◆ **Your objective**:
Could you please return each line of the data that has the word "kernels"?

[Opening Extracted entries section]

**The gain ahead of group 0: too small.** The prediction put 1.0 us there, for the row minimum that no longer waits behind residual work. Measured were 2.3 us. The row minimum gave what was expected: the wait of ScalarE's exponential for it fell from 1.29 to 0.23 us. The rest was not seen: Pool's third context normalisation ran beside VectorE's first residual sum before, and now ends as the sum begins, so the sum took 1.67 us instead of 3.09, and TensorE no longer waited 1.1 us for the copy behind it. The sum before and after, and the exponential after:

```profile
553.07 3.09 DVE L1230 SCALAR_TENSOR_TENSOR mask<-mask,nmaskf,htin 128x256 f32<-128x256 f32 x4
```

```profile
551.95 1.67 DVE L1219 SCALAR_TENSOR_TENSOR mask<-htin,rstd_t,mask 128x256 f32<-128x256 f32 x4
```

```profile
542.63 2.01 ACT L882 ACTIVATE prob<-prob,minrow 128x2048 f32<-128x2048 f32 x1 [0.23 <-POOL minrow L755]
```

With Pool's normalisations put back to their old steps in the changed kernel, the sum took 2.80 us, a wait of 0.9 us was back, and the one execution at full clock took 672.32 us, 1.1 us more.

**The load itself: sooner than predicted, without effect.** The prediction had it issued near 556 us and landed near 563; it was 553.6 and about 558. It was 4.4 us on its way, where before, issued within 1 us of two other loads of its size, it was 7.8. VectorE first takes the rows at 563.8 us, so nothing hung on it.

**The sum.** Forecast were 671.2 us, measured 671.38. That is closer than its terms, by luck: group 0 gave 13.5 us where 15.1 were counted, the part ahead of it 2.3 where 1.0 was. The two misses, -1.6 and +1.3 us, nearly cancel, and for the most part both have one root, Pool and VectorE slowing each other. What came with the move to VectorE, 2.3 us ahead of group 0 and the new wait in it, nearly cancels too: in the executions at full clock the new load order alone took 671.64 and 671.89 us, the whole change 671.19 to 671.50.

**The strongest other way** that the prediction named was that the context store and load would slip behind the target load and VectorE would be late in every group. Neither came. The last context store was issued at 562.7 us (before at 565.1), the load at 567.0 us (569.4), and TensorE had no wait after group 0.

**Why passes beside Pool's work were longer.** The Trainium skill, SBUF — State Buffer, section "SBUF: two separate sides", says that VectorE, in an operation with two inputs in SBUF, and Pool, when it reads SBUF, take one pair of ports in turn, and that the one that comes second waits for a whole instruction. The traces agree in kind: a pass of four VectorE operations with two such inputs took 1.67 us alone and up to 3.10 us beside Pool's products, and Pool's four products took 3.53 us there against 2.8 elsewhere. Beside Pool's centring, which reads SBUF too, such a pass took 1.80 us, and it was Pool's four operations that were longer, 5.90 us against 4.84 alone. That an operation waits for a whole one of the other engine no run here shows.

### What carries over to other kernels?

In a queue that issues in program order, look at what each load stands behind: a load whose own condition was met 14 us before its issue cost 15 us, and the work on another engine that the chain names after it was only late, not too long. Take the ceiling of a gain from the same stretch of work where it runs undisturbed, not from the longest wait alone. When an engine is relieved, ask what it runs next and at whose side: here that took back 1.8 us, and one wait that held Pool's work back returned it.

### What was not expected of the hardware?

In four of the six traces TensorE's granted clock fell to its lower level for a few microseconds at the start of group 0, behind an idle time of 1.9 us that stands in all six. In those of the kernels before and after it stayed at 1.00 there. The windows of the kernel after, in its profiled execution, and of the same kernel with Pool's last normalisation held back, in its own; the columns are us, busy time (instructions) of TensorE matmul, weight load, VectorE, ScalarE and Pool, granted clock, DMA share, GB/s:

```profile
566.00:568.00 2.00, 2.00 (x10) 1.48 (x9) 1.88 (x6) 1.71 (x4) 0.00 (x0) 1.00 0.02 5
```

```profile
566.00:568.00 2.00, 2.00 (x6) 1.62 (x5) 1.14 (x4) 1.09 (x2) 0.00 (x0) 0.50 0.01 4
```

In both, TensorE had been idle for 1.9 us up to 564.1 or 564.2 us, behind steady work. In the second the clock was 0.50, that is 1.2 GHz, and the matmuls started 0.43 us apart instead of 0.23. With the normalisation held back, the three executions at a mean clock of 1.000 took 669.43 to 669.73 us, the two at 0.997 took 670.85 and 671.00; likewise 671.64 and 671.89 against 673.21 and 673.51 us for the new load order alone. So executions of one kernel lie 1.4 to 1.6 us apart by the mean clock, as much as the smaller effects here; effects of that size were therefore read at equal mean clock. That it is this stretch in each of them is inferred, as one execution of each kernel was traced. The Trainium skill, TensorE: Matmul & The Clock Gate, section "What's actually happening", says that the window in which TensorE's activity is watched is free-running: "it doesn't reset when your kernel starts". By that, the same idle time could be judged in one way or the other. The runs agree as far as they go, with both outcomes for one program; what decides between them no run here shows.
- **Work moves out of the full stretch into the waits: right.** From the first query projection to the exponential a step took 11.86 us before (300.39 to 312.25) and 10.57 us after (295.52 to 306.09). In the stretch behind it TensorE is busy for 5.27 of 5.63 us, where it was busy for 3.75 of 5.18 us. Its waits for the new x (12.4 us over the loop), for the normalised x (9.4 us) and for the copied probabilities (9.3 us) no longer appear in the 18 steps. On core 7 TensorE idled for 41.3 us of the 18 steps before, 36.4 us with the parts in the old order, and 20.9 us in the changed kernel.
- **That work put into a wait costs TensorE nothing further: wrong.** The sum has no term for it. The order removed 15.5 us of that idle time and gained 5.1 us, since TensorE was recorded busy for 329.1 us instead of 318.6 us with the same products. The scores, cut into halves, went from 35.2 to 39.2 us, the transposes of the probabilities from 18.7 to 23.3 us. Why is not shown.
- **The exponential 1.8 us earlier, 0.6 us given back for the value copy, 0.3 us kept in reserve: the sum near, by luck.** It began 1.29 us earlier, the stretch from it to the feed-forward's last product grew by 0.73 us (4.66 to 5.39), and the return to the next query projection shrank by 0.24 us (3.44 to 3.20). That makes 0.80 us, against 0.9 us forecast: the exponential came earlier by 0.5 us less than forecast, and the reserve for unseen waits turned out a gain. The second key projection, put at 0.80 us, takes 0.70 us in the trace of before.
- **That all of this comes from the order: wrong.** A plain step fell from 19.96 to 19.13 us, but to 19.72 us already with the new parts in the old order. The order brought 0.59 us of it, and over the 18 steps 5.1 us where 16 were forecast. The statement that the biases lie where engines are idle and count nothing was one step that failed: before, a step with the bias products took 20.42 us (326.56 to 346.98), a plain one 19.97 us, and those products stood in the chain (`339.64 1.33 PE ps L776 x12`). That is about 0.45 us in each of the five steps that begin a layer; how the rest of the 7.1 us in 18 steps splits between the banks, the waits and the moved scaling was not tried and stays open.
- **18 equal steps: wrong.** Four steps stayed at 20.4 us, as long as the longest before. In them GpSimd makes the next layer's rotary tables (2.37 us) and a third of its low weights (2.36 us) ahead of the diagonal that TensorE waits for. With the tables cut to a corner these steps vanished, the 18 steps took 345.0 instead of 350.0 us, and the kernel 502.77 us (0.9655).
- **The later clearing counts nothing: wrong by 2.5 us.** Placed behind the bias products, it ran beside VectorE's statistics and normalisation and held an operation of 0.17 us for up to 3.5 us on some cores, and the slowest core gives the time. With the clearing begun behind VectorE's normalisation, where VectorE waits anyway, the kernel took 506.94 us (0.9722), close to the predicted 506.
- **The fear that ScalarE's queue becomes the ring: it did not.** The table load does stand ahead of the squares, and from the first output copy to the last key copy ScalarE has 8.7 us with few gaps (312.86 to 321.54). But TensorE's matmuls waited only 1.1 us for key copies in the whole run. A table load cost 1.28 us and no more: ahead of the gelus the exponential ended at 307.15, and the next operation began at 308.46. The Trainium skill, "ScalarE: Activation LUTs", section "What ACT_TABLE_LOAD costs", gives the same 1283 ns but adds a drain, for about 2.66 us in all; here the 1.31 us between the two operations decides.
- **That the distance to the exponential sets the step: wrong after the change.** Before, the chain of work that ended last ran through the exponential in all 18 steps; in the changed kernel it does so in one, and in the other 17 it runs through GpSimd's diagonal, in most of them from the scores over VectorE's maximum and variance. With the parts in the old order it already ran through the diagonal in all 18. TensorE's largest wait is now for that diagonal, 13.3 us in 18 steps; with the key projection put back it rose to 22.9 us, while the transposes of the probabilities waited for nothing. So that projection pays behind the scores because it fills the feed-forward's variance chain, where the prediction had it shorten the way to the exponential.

[Closing Extracted entries section]

◆ **Response to this task**:
### What carries over to other kernels?
In four of the six traces TensorE's granted clock fell to its lower level for a few microseconds at the start of group 0, behind an idle time of 1.9 us that stands in all six. In those of the kernels before and after it stayed at 1.00 there. The windows of the kernel after, in its profiled execution, and of the same kernel with Pool's last normalisation held back, in its own; the columns are us, busy time (instructions) of TensorE matmul, weight load, VectorE, ScalarE and Pool, granted clock, DMA share, GB/s:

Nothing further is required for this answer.